ノートパソコンを開いてフェイスブックにログオンし、「人々が叫びリンクが投稿される様子を見て、何が起きているのかと驚いた」と彼女は振り返る。

キプロス救済合意の一部として、国内の銀行預金への課税に指導者らが同意したというニュースを知ると、コンスタンティヌさんの計画は吹き飛んだ。法律家のボーイフレンド、シモス・アンゲリデスさん(35)と彼女はフライトをすぐにキャンセルし、預金が口座から消えてしまわないか確認するために銀行の再開を待った。しかし、窓口がようやく開くのは28日になってからのことだ。

キプロス国民は皆、金融システムが国を道連れに崩壊に向かっているのではないかと不安に襲われたが、この2人も例外ではなかった。アンゲリデスさんは「核爆弾が落ちたようだった。
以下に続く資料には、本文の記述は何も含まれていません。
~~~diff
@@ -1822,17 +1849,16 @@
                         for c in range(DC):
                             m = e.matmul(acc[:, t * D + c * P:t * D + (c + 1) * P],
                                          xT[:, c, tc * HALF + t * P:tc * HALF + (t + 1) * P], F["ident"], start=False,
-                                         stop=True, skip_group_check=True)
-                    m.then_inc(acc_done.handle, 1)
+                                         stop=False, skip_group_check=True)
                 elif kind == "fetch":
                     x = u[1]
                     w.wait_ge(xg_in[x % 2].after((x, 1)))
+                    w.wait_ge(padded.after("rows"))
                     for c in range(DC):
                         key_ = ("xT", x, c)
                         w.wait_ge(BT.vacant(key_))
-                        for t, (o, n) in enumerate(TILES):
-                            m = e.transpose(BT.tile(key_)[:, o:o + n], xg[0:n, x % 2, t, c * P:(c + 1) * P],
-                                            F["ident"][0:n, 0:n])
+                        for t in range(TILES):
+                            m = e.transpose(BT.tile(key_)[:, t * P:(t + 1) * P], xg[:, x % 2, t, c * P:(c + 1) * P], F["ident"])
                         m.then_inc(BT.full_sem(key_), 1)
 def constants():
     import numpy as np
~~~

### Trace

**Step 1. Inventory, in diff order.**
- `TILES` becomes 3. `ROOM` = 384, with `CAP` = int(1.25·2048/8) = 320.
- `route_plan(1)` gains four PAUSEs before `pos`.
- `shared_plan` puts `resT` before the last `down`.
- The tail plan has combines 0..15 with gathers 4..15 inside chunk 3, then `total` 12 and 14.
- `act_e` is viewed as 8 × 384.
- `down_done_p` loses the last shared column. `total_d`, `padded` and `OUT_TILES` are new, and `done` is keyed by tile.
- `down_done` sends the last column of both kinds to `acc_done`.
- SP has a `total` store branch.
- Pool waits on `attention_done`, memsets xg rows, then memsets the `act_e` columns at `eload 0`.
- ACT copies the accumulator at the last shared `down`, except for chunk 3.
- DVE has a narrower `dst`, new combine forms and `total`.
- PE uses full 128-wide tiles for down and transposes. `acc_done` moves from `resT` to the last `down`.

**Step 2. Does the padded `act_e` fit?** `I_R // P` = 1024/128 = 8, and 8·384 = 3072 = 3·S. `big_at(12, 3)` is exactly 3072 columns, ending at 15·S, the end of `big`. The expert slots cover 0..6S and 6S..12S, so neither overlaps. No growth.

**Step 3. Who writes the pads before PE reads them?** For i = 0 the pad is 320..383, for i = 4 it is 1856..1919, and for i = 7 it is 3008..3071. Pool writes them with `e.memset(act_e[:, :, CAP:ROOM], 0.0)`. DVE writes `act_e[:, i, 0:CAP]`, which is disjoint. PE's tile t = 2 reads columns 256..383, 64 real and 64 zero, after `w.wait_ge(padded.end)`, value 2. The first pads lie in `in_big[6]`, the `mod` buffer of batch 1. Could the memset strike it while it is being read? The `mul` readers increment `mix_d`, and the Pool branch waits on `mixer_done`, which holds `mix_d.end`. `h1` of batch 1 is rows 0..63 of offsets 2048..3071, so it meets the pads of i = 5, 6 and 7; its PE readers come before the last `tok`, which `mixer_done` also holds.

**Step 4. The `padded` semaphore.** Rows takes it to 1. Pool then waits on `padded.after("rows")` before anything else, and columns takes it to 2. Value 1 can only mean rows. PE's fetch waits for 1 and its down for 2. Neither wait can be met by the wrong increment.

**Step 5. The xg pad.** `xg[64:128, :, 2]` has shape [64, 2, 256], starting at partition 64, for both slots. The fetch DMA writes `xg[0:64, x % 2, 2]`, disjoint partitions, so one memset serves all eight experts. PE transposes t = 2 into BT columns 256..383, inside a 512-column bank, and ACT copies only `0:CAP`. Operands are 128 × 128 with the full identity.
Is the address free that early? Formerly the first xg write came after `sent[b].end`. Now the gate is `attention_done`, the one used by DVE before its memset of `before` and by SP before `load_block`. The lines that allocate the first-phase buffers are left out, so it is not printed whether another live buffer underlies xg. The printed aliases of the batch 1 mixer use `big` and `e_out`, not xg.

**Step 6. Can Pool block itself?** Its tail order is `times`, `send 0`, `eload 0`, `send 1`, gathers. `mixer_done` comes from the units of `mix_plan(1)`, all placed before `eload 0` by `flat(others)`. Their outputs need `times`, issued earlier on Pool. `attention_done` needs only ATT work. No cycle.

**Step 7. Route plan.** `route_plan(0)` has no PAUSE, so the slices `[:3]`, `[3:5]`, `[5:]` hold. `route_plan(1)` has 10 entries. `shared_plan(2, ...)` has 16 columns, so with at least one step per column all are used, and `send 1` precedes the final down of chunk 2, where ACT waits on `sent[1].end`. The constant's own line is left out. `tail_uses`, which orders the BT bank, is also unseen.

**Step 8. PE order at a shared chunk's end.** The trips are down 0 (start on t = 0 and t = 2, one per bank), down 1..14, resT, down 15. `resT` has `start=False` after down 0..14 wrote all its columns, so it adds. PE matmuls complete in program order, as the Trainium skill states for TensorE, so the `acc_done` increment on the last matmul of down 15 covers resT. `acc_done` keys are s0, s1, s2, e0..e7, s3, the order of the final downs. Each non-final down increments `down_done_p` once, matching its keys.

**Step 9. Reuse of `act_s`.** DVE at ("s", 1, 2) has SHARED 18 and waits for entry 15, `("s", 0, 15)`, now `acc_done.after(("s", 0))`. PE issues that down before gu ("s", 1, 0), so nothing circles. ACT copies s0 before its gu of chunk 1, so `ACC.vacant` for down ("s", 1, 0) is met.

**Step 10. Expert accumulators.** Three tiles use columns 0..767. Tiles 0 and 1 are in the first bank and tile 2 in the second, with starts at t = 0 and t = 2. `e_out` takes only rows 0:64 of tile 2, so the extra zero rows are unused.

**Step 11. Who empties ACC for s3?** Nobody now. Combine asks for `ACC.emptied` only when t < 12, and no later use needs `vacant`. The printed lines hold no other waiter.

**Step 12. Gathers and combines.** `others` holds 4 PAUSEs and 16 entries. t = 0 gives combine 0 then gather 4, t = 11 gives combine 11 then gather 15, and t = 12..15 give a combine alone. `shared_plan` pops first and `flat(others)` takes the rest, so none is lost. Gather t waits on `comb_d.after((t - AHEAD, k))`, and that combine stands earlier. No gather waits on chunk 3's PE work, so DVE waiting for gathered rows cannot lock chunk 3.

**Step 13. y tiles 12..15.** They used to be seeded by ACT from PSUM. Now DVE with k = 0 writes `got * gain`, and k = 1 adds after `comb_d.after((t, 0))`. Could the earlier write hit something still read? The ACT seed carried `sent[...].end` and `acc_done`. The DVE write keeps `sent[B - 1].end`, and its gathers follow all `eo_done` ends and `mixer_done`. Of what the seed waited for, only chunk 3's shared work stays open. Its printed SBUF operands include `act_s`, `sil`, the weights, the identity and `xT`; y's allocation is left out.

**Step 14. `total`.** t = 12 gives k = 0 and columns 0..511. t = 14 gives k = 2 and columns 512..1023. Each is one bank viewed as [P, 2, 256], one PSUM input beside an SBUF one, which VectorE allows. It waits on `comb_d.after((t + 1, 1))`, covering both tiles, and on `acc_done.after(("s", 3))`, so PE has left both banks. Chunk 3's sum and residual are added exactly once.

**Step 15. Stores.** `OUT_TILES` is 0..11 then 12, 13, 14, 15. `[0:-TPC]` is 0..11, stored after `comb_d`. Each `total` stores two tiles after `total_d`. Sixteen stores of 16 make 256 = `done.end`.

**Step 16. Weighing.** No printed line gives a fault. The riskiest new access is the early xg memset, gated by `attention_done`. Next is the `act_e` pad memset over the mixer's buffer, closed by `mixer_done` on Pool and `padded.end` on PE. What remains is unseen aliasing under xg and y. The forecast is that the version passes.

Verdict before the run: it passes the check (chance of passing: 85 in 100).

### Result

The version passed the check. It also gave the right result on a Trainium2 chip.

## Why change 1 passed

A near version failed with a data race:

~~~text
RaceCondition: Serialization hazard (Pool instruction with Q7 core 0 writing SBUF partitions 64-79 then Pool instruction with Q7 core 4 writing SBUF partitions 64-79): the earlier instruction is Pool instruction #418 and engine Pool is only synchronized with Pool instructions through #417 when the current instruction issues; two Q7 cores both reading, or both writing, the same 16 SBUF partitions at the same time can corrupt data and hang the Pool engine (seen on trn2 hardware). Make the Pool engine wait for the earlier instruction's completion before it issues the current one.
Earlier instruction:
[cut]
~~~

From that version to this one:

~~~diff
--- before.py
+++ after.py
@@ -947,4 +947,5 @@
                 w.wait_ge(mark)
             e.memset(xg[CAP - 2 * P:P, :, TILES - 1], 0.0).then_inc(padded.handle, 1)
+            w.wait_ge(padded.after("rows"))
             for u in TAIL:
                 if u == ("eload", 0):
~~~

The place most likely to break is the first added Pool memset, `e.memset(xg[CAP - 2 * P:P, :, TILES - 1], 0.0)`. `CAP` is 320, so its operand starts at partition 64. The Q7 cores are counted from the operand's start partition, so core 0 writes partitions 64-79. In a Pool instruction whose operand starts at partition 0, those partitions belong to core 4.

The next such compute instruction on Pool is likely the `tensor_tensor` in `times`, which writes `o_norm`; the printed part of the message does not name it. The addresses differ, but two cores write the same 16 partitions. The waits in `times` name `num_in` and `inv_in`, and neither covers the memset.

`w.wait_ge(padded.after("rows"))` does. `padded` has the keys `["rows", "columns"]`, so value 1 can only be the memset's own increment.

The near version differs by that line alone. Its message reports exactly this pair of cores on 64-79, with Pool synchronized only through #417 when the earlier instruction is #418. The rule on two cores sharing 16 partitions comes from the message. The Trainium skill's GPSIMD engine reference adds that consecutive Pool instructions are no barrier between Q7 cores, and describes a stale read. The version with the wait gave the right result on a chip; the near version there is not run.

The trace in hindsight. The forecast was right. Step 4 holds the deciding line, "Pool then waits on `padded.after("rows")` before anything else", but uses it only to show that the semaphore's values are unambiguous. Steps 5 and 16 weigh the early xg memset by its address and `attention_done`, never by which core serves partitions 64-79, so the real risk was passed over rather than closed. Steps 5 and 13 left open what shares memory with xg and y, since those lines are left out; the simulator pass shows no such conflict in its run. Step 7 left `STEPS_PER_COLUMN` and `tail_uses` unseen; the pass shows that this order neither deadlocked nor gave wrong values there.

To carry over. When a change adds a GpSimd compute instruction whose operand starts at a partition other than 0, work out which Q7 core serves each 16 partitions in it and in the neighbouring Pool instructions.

放射能の中で何とか生きている状況だ」と話す。

キプロスのアナスタシアディス大統領は、欧州連合(EU)と欧州中央銀行(ECB)、国際通貨基金IMF)から100億ユーロ(約1兆2000億円)の支援を得る条件として、国内2位のキプロス・ポピュラー銀行の解体に同意した。10万ユーロまでの預金は保護されるが、それを上回る預金は同行では大部分が失われ、キプロス銀行についても最大40%の損失負担が求められる。

滅びゆくキプロス

地中海東部に位置する島国のキプロスにとって、今回の支援策は「救済」の名にほとんど値しない。国内総生産(GDP)の80%、雇用の72%を生み出す金融サービス業は、観光業と共にキプロス経済の屋台骨を支えているが、財政資金穴埋めのための今回の合意によって、金融業が壊滅的な打撃を受けると予想されるためだ。
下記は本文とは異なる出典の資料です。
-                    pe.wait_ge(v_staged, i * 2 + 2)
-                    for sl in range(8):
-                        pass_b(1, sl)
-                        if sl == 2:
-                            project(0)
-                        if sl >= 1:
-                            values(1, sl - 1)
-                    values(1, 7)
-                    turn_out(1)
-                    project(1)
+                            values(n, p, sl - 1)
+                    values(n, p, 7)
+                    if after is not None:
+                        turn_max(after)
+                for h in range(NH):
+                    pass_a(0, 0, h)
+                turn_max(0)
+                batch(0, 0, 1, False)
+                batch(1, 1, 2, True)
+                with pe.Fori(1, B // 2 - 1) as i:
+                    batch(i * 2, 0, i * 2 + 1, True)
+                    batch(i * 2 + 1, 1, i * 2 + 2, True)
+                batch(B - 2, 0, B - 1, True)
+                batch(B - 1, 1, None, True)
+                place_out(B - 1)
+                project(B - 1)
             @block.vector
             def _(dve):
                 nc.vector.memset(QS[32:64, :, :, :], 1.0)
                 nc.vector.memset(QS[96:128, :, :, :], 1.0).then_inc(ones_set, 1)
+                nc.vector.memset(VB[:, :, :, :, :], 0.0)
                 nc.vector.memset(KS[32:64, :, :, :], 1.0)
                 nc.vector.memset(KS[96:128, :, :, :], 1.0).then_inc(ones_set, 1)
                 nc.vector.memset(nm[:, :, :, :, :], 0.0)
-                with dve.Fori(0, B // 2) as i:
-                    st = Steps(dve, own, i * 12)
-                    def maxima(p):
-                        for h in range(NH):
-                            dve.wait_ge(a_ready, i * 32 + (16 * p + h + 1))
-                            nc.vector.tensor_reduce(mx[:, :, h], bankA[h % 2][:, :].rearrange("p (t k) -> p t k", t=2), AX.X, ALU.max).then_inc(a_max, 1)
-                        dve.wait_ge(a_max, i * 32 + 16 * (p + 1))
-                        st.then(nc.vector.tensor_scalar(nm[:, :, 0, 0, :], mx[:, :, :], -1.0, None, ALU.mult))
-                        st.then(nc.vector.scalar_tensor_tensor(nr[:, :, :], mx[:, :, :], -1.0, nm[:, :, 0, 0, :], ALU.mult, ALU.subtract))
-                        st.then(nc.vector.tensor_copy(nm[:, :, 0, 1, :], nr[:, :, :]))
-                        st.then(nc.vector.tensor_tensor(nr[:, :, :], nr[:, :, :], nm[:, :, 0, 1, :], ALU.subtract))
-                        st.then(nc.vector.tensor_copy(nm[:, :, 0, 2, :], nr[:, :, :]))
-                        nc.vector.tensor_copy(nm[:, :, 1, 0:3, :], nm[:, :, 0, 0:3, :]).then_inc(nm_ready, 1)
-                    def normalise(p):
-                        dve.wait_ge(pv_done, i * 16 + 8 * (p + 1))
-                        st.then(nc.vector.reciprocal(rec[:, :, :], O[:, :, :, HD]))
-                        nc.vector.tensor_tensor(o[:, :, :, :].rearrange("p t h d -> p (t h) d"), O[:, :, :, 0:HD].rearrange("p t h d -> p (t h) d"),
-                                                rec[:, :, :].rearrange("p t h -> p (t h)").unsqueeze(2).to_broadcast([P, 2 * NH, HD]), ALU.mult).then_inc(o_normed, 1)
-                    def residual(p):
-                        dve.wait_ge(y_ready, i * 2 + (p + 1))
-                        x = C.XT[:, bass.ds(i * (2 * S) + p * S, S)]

アンゲリデスさんは「半年後にはほとんどが廃業か、買い手あるいは借り手募集の看板を掲げることになるだろう。キプロスは住む人もない廃墟の国になるのではないか」と不安を隠さない。

原題:Cyprus Nuclear Option Empties Local Shops as Bailout ShutBanks(抜粋)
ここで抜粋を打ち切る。